## Problem to work on
You are asked to write out the full listing exactly as it stands.

## Dataset content
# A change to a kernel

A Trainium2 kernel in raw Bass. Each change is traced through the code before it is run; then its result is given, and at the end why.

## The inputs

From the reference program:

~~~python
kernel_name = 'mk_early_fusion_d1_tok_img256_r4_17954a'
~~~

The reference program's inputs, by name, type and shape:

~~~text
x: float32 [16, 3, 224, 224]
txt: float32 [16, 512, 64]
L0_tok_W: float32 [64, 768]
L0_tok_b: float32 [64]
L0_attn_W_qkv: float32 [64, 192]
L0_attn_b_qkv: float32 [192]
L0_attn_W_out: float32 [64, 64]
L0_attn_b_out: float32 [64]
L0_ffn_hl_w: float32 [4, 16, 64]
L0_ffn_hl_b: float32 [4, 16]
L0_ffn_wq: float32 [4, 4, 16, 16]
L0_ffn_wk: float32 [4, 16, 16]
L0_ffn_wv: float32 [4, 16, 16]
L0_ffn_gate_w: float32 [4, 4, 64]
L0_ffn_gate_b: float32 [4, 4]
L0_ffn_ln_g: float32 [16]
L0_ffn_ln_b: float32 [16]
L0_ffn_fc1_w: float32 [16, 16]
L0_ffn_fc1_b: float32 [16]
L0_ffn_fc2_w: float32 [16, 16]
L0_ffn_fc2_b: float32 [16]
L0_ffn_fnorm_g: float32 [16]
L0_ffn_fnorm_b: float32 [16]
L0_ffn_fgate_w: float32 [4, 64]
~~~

## Task result
# A change to a kernel

A Trainium2 kernel in raw Bass. Each change is traced through the code before it is run; then its result is given, and at the end why.

## The inputs

From the reference program:

~~~python
kernel_name = 'mk_early_fusion_d1_tok_img256_r4_17954a'
~~~

The reference program's inputs, by name, type and shape:

~~~text
x: float32 [16, 3, 224, 224]
txt: float32 [16, 512, 64]
L0_tok_W: float32 [64, 768]
L0_tok_b: float32 [64]
L0_attn_W_qkv: float32 [64, 192]
L0_attn_b_qkv: float32 [192]
L0_attn_W_out: float32 [64, 64]
L0_attn_b_out: float32 [64]
L0_ffn_hl_w: float32 [4, 16, 64]
L0_ffn_hl_b: float32 [4, 16]
L0_ffn_wq: float32 [4, 4, 16, 16]
L0_ffn_wk: float32 [4, 16, 16]
L0_ffn_wv: float32 [4, 16, 16]
L0_ffn_gate_w: float32 [4, 4, 64]
L0_ffn_gate_b: float32 [4, 4]
L0_ffn_ln_g: float32 [16]
L0_ffn_ln_b: float32 [16]
L0_ffn_fc1_w: float32 [16, 16]
L0_ffn_fc1_b: float32 [16]
L0_ffn_fc2_w: float32 [16, 16]
L0_ffn_fc2_b: float32 [16]
L0_ffn_fnorm_g: float32 [16]
L0_ffn_fnorm_b: float32 [16]
L0_ffn_fgate_w: float32 [4, 64]
~~~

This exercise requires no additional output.